(Beginning of Given information)

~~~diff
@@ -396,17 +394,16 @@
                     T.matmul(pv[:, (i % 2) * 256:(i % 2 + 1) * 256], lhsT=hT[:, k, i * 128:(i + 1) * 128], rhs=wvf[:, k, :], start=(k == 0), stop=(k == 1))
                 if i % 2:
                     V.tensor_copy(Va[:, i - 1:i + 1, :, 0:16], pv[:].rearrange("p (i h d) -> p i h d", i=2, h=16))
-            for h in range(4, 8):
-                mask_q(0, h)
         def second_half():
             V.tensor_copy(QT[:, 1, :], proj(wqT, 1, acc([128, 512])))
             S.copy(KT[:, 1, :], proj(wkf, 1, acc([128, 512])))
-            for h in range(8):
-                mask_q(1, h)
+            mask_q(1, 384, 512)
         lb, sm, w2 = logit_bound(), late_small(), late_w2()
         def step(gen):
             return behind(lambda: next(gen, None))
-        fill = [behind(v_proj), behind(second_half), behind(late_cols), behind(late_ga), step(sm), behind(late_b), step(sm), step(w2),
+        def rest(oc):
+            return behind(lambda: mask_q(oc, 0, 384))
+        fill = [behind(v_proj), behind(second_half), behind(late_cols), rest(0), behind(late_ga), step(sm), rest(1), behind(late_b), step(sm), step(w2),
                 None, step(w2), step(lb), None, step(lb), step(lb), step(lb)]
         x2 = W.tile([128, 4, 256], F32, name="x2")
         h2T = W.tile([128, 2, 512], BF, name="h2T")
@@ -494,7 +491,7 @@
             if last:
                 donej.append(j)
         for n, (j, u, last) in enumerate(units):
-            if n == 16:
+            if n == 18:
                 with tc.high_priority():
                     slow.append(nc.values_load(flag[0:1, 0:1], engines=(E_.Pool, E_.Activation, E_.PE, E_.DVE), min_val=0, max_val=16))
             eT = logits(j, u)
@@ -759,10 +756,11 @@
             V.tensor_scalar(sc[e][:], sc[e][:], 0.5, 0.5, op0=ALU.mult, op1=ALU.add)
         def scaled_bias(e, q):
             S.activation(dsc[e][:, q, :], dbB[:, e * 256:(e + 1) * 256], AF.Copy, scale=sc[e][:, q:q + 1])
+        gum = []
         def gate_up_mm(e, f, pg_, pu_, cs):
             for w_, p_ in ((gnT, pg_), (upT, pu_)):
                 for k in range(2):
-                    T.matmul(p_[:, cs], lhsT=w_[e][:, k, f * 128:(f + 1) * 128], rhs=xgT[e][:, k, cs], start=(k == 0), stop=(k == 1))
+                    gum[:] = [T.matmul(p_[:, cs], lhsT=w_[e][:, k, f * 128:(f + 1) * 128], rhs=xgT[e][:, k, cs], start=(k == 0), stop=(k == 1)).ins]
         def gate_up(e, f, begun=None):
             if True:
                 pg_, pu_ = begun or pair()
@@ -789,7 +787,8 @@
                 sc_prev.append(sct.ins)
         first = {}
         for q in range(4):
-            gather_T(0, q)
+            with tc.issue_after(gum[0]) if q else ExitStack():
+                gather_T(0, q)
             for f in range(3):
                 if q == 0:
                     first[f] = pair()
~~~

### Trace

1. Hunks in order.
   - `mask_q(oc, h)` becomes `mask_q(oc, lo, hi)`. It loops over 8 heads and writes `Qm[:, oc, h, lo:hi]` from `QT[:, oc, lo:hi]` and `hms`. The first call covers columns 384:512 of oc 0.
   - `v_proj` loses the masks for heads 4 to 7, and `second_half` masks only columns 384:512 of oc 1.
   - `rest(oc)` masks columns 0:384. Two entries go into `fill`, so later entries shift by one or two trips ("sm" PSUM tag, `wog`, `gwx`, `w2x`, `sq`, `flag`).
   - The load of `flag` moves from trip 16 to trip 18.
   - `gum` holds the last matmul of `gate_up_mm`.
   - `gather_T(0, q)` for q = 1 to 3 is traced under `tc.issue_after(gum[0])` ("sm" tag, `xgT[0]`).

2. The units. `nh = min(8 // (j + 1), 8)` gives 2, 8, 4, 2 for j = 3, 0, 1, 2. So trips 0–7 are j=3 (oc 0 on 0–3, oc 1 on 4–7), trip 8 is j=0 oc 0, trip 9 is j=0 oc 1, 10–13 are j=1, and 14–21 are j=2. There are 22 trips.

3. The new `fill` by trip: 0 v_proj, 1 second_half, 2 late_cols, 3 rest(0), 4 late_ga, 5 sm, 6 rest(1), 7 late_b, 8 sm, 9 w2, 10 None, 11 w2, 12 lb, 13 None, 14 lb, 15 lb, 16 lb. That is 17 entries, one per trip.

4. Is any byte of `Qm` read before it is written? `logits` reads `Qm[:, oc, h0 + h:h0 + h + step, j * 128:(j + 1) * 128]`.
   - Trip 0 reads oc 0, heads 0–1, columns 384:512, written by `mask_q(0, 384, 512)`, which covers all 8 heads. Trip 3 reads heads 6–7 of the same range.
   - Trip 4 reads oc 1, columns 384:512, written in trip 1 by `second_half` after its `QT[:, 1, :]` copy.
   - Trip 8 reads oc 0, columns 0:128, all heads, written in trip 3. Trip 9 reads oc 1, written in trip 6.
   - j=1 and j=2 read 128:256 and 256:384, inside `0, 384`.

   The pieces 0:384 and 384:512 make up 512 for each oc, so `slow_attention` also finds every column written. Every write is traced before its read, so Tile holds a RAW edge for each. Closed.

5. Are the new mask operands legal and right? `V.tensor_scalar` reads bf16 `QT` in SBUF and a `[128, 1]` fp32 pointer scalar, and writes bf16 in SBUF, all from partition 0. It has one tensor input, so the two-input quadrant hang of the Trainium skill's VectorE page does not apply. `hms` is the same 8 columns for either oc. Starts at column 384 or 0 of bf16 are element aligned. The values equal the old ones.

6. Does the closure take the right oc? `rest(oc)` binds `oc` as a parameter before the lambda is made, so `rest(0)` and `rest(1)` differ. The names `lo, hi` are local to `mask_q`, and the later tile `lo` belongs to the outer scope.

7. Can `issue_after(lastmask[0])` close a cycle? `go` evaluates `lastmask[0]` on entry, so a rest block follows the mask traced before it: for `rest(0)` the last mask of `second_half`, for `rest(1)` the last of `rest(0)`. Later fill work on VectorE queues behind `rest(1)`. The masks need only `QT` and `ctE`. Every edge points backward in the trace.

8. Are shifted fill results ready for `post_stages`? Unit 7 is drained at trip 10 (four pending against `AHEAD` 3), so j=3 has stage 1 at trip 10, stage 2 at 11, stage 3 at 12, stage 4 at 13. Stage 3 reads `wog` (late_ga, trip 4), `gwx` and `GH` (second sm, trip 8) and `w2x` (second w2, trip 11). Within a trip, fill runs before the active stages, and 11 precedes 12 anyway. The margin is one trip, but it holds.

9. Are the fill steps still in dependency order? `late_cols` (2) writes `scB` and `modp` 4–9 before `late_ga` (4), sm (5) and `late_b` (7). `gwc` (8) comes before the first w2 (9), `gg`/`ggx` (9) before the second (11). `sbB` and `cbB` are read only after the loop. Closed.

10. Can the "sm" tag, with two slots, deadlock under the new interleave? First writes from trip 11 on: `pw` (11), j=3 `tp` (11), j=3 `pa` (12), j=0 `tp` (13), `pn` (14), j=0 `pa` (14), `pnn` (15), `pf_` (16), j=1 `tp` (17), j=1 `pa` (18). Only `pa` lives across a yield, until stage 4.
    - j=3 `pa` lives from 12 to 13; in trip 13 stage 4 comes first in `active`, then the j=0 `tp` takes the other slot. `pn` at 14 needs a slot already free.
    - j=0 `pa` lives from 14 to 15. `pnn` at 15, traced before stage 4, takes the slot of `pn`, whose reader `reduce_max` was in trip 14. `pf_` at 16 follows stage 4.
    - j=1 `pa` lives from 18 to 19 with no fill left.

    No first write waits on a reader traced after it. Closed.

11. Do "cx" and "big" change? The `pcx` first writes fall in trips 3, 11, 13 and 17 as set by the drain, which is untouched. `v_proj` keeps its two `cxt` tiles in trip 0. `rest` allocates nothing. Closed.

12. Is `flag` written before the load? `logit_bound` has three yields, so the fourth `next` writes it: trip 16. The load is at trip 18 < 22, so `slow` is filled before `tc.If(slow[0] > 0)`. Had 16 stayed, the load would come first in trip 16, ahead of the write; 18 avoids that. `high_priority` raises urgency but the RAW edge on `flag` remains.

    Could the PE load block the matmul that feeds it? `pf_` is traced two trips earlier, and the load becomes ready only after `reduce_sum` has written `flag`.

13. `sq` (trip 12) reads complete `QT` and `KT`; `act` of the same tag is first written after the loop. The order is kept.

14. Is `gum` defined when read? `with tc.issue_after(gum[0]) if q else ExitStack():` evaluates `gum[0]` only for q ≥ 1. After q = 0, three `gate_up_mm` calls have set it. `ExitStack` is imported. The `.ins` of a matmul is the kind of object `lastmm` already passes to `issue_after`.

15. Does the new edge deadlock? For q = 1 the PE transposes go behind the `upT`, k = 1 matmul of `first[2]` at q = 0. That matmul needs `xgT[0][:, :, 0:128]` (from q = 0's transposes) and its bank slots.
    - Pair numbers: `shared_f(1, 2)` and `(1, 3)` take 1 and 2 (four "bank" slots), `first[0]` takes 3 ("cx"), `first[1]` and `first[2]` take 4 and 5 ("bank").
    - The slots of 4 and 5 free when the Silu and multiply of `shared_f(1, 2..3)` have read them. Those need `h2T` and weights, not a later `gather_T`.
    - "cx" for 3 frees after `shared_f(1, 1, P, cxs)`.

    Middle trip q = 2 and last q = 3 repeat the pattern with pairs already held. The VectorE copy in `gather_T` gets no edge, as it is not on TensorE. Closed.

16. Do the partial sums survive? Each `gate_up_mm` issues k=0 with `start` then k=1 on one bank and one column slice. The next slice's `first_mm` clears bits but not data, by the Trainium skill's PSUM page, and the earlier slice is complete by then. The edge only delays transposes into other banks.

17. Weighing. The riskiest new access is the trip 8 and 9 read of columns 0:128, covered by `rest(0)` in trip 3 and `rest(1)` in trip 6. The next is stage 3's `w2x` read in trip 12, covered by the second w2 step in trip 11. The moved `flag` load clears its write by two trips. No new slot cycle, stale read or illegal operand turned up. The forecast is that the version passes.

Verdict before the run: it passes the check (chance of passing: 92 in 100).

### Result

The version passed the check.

(End of Given information)

- Exercise description -
List every line above that holds the word "heads".

- Result of this task -
   - `mask_q(oc, h)` becomes `mask_q(oc, lo, hi)`. It loops over 8 heads and writes `Qm[:, oc, h, lo:hi]` from `QT[:, oc, lo:hi]` and `hms`. The first call covers columns 384:512 of oc 0.
   - `v_proj` loses the masks for heads 4 to 7, and `second_half` masks only columns 384:512 of oc 1.
   - Trip 0 reads oc 0, heads 0–1, columns 384:512, written by `mask_q(0, 384, 512)`, which covers all 8 heads. Trip 3 reads heads 6–7 of the same range.
   - Trip 8 reads oc 0, columns 0:128, all heads, written in trip 3. Trip 9 reads oc 1, written in trip 6.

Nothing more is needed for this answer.